Before starting treatment, patients must be informed about the possible growth of eyelashes, increased pigmentation of the eyelid skin and pigmentation of the iris of the eyes, since these side effects have been established during studies of bimatoprost and the drug Ganfort^®. Some changes may be permanent, and may be accompanied by the occurrence of differences between the eyes if instillations of the drug were carried out in only one eye. After discontinuation of the drug Ganfort^®, iris pigmentation may remain permanent. After 12 months of treatment with the drug Ganfort^®, the frequency of iris pigmentation was noted in 0.2% of patients. And after 12 months of treatment with only bimatoprost in the form of eye drops 1.5%, no further increase in the frequency of this effect was observed during therapy lasting 3 years. Increased pigmentation of the iris is due to increased production of melanocytes, and not just an increase in their number.
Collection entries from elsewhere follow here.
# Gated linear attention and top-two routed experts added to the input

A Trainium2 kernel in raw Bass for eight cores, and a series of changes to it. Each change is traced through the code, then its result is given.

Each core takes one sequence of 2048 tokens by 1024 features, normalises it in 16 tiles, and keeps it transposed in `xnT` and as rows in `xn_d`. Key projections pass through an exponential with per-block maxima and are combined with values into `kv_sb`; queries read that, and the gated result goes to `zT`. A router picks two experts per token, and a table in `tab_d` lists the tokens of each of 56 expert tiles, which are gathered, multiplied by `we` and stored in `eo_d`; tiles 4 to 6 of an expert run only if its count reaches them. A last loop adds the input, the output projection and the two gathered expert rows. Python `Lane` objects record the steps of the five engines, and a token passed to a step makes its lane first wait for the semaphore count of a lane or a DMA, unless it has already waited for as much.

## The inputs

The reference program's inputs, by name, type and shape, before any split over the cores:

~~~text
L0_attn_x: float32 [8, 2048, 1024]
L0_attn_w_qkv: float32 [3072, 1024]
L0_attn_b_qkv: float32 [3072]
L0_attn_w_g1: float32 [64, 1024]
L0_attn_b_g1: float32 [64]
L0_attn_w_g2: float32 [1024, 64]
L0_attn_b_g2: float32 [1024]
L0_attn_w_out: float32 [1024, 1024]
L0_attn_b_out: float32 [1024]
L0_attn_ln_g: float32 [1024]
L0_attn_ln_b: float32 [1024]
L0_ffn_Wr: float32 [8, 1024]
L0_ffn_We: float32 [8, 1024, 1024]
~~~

The excipient benzalkonium chloride, which is part of the drug Ganfort^®, can cause irritation of the eye mucosa and discoloration of soft contact lenses. Contact lenses must be removed before administering the drug, they can be put on 15 minutes after instillation. Benzalkonium chloride can cause acute keratitis and/or toxic corneal ulcer. In this regard, it is necessary to monitor the patient’s condition during frequent or prolonged treatment with the drug Ganfort^® in persons with dry eye syndrome and with corneal changes.

After opening the bottle, the possibility of microbial contamination of its contents cannot be excluded, which can lead to inflammatory eye lesions. The shelf life of the drug after the first opening of the bottle is 28 days. After the specified time has elapsed, the bottle should be discarded, even if the solution has not been completely used.
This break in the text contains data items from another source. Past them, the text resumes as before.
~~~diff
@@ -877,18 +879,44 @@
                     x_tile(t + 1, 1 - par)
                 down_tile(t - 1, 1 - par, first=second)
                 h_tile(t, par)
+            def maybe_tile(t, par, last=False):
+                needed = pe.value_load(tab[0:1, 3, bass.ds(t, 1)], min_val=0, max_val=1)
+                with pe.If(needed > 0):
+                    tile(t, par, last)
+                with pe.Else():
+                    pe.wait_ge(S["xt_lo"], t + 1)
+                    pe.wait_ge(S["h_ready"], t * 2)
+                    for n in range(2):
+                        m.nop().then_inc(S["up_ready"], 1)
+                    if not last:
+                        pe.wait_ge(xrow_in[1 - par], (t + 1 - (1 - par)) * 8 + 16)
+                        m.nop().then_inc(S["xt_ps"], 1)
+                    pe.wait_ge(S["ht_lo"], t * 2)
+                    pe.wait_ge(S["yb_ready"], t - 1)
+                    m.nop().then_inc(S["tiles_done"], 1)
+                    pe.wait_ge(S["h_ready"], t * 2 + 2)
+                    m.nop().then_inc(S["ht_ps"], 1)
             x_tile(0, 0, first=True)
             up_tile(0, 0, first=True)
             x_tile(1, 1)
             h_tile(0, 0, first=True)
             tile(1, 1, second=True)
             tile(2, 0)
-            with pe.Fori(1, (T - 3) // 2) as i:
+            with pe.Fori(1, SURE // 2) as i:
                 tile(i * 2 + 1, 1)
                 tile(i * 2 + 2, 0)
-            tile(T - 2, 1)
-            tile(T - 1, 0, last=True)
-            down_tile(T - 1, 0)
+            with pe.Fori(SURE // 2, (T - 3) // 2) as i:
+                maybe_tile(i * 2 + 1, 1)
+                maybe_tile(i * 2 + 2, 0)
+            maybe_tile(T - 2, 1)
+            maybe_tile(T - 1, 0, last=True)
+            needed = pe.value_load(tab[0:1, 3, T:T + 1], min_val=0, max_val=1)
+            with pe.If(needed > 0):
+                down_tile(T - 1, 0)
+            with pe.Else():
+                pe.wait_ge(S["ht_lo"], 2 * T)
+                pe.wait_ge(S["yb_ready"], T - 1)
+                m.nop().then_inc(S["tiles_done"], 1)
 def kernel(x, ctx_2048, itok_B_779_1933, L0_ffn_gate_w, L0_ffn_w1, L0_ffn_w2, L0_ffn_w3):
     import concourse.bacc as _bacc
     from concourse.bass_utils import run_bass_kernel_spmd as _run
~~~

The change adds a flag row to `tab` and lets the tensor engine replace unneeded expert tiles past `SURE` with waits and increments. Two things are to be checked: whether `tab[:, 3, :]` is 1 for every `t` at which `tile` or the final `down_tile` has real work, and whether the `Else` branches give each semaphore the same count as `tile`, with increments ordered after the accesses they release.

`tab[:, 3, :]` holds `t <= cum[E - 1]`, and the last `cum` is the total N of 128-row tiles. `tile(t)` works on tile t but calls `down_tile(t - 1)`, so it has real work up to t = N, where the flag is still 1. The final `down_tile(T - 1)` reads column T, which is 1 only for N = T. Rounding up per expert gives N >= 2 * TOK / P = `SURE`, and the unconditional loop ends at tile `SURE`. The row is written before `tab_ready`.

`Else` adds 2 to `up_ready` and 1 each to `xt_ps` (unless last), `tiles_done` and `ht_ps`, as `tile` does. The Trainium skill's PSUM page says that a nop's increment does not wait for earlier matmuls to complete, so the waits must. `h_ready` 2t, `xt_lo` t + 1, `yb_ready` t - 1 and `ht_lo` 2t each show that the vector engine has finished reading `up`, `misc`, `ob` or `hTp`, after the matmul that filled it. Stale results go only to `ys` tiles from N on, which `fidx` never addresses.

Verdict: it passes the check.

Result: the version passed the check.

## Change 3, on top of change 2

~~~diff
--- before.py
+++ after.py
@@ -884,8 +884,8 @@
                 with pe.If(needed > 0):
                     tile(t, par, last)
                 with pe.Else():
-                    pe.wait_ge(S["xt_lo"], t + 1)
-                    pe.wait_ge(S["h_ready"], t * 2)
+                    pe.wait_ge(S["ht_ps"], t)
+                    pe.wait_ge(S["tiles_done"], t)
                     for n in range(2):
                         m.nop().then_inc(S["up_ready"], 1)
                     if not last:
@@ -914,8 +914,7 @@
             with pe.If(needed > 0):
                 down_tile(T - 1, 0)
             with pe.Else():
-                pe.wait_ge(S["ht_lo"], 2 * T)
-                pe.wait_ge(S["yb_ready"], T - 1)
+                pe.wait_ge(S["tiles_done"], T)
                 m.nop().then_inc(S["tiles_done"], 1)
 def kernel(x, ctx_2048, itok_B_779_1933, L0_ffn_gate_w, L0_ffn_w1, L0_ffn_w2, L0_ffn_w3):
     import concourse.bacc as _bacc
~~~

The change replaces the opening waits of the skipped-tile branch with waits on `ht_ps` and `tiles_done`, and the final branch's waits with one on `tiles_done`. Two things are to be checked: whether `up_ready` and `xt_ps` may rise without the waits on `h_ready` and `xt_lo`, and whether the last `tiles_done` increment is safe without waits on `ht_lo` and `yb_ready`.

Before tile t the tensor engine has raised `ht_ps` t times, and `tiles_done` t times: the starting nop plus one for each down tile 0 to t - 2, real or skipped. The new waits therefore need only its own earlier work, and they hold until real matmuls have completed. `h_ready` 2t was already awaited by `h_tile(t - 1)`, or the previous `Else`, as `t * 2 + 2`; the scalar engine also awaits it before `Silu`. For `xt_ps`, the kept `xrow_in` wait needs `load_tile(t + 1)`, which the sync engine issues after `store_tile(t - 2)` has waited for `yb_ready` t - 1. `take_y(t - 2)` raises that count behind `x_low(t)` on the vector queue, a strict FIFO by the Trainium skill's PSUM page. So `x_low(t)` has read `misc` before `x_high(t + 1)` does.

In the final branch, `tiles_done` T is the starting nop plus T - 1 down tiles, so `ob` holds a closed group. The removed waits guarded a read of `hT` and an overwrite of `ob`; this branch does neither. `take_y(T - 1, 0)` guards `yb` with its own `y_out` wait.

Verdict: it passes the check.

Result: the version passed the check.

It is recommended to write the date of opening the bottle on the cardboard pack of the medicinal product.

Effect on the ability to drive vehicles and mechanisms

Transient visual impairment after drug administration is possible, so the patient should wait until vision is fully restored before driving a car or operating machinery.

Overdose

No cases of overdose of the drug Ganfort^® have been reported; when administered as eye drops, overdose is unlikely.

Bimatoprost

In case of unintentional oral intake of the drug Ganfort^®, the following information may be useful: no symptoms of toxic effects of bimatoprost in doses up to 100 mg/kg/day were noted during 2-week oral administration in an experiment on rats and mice. The dose used in the study, expressed in mg/m, exceeds by 70 times the possible dose of bimatoprost in case of accidental oral intake of the contents of a bottle of the drug Ganfort^® by a child weighing 10 kg.

Timolol

In case of timolol overdose, the following symptoms may be observed: bradycardia, decreased blood pressure, bronchospasm, headache, dizziness, shortness of breath, cardiac arrest. Studies have shown that timolol is not completely removed by hemodialysis. If an overdose occurs, symptomatic therapy should be carried out.

Storage Conditions

At a temperature not exceeding 25°C (77°F). Keep out of reach of children.

Shelf Life

Shelf life – 2 years.

Dispensing Status

By prescription.

Important Safety Information

This information is for educational purposes only and does not replace professional medical advice. Always consult your doctor before use. Dosage and side effects may vary. Use only as prescribed.